O incidente evidencia vulnerabilidades persistentes em sistemas de self-custody, especialmente para carteiras criadas durante fases anteriores do ecossistema cripto. À medida que a indústria evolui, as carteiras mais antigas podem depender de pressupostos de segurança desactualizados ou de ferramentas que já não são consideradas boas práticas.

Analistas de segurança alertaram que carteiras adormecidas podem tornar-se alvos se chaves privadas tiverem sido expostas devido a entropia fraca, dispositivos comprometidos ou fugas históricas. O evento mais recente realça a importância de medidas de segurança proactivas, incluindo a migração de fundos para carteiras recém-geradas e a actualização das práticas de armazenamento.

Embora o impacto financeiro seja relativamente limitado face a grandes explorações em DeFi, a natureza do ataque atraiu atenção significativa devido à sua estratégia de segmentação invulgar e à causa técnica ainda pouco clara. Para participantes no mercado, o incidente reforça a importância da higiene da carteira e da gestão de chaves, à medida que os atacantes continuam a evoluir os seus métodos.

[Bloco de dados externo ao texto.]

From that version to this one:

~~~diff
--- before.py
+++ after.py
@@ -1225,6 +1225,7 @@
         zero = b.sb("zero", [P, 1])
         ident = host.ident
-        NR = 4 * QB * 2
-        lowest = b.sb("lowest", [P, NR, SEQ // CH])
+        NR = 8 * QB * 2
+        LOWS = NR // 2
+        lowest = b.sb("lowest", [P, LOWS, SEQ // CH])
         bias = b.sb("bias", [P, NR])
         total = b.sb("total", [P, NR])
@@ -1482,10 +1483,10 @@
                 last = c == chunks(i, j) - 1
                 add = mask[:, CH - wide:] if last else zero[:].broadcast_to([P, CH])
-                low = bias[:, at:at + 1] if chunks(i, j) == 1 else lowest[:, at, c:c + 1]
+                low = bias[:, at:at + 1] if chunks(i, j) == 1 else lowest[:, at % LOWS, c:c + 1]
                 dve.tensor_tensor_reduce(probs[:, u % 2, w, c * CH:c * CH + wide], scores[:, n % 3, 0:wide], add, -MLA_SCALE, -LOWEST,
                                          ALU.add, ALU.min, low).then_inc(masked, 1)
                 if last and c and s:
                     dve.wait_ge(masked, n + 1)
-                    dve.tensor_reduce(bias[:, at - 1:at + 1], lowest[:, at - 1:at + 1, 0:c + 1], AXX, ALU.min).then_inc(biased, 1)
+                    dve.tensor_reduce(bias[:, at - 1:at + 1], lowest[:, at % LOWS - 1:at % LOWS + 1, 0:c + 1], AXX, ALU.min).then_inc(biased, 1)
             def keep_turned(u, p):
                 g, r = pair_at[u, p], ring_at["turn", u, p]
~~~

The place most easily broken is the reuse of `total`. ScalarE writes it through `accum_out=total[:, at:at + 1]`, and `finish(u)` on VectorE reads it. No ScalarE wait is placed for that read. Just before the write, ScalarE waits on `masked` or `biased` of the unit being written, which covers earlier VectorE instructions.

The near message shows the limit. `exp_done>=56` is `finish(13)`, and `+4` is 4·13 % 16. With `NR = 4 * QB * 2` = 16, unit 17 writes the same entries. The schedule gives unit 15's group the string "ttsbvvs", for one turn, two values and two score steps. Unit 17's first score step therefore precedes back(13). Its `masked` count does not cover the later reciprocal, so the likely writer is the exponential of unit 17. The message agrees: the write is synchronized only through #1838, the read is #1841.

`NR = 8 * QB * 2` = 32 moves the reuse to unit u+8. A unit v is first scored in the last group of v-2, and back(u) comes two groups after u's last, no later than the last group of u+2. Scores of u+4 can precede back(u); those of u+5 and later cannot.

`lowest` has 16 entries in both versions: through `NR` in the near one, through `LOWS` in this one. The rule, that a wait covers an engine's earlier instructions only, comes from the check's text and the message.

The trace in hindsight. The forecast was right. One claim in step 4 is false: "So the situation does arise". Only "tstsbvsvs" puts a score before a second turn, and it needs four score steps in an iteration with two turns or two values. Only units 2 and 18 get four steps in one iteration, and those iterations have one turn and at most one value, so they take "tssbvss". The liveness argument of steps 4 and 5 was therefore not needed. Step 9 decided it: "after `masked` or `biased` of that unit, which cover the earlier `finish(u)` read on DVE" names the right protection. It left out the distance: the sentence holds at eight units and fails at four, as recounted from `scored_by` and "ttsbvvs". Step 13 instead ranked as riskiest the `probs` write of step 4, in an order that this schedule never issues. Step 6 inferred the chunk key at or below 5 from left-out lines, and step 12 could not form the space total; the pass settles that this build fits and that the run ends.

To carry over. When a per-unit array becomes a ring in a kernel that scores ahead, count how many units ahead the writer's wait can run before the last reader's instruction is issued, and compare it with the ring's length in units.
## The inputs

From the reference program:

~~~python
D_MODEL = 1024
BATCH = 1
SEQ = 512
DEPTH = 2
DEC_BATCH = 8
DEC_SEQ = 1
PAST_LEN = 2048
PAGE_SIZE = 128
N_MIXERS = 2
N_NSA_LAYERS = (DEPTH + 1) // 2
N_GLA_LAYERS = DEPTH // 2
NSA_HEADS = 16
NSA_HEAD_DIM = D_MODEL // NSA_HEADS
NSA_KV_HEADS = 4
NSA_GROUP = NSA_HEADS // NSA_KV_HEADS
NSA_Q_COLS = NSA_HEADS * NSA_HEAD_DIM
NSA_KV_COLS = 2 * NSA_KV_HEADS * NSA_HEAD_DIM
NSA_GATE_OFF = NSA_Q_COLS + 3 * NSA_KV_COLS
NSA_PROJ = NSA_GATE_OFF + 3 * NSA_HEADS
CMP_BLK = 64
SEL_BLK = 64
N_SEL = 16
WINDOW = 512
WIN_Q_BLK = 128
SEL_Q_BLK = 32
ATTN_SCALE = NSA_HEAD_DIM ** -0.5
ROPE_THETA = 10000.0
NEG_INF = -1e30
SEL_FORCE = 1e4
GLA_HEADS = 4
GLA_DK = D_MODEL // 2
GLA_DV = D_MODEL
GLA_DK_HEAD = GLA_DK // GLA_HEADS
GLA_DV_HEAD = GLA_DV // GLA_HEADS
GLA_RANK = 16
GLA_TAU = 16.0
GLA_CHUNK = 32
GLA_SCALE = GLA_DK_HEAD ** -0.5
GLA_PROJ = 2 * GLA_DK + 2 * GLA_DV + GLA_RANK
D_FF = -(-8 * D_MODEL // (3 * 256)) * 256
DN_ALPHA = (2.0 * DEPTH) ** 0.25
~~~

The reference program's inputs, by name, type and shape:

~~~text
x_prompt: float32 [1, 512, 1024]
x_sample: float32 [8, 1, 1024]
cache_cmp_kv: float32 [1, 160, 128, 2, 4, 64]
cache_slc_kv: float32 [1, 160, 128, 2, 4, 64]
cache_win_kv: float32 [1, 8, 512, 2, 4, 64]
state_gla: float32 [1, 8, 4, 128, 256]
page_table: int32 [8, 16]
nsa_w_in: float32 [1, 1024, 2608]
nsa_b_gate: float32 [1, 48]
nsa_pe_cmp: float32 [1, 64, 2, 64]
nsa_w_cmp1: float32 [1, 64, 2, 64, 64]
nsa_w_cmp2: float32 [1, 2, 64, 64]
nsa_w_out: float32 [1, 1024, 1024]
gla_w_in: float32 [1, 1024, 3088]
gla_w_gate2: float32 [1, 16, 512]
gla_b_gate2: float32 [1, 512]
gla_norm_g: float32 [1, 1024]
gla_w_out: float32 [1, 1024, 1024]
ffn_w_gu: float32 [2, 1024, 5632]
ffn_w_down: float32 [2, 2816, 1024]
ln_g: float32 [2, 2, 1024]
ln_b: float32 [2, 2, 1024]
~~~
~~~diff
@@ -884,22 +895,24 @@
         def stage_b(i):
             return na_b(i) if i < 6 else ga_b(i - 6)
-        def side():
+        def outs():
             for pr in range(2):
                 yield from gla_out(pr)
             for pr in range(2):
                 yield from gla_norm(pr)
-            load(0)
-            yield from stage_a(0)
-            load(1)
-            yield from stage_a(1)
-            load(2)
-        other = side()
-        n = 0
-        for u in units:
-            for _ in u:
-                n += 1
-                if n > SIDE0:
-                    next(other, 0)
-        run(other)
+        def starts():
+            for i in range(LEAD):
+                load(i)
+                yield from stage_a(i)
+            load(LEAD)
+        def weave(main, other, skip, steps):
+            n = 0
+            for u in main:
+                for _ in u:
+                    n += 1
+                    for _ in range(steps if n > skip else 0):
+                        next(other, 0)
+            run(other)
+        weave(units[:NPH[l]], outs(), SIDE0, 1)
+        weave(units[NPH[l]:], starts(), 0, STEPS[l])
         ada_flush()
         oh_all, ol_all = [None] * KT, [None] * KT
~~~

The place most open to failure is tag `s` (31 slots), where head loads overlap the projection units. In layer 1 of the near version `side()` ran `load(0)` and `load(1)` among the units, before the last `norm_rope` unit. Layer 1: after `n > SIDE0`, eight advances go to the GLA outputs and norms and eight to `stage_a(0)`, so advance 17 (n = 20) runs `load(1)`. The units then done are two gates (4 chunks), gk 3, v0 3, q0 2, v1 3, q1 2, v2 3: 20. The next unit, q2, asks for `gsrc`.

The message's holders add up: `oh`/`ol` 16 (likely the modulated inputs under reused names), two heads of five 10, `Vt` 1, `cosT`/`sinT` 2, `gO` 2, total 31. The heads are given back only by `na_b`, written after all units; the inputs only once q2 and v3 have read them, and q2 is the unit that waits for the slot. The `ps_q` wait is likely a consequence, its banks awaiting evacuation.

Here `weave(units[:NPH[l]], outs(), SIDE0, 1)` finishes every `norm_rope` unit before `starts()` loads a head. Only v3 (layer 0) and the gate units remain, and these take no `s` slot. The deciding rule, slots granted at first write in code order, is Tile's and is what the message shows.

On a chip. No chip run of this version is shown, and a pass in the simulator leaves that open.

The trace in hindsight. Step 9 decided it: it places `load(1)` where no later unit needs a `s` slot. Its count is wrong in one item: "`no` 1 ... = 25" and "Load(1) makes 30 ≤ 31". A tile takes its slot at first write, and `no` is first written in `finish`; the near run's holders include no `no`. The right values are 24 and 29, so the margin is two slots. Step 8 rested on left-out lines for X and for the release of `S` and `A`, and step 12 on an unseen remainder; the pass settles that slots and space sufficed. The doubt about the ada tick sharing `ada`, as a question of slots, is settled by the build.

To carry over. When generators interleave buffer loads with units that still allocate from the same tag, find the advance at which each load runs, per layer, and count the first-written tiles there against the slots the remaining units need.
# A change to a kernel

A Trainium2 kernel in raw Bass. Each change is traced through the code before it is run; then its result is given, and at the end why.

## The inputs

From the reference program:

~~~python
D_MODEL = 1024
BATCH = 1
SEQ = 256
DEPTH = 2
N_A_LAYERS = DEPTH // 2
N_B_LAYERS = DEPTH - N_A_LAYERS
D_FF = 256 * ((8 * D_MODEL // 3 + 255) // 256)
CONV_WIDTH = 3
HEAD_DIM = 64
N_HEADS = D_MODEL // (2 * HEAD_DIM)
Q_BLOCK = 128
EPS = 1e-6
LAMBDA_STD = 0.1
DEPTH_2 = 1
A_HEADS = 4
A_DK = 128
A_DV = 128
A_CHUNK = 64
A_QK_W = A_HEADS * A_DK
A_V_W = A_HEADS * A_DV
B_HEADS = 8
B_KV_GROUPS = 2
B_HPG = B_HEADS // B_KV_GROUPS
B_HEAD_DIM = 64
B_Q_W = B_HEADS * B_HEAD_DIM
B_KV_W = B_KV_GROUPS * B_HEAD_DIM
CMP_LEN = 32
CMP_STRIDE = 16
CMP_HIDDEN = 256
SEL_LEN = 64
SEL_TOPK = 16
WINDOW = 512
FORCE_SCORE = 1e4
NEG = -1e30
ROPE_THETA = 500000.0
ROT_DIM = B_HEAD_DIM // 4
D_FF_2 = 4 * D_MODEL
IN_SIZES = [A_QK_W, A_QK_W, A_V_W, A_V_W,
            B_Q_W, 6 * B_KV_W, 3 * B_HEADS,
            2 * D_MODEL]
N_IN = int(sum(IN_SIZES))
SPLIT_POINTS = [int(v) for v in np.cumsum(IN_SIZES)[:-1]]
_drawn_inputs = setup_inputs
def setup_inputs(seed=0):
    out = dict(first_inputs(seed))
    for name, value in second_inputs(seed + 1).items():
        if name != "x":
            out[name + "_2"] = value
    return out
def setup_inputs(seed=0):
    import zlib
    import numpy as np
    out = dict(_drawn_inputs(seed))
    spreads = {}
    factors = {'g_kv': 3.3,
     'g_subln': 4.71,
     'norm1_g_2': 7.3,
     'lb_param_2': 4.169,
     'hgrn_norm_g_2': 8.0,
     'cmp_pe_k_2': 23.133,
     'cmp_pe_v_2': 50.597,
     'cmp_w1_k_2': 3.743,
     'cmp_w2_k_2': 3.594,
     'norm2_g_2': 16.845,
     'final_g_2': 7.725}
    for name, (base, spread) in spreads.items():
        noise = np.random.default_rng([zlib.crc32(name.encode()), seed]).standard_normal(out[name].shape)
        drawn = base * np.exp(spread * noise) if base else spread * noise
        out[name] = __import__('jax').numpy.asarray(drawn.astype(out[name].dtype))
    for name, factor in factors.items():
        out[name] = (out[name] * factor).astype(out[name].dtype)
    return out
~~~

Os investigadores continuam a analisar padrões de transacções na tentativa de determinar a causa raiz. Uma compreensão mais clara da exploração pode orientar recomendações futuras de segurança e ajudar a prevenir incidentes semelhantes. O ataque serve como um lembrete de que a inactividade, por si só, não garante segurança em cripto, e que mesmo activos há muito dormentes podem tornar-se alvos num ambiente de ameaças cada vez mais complexo.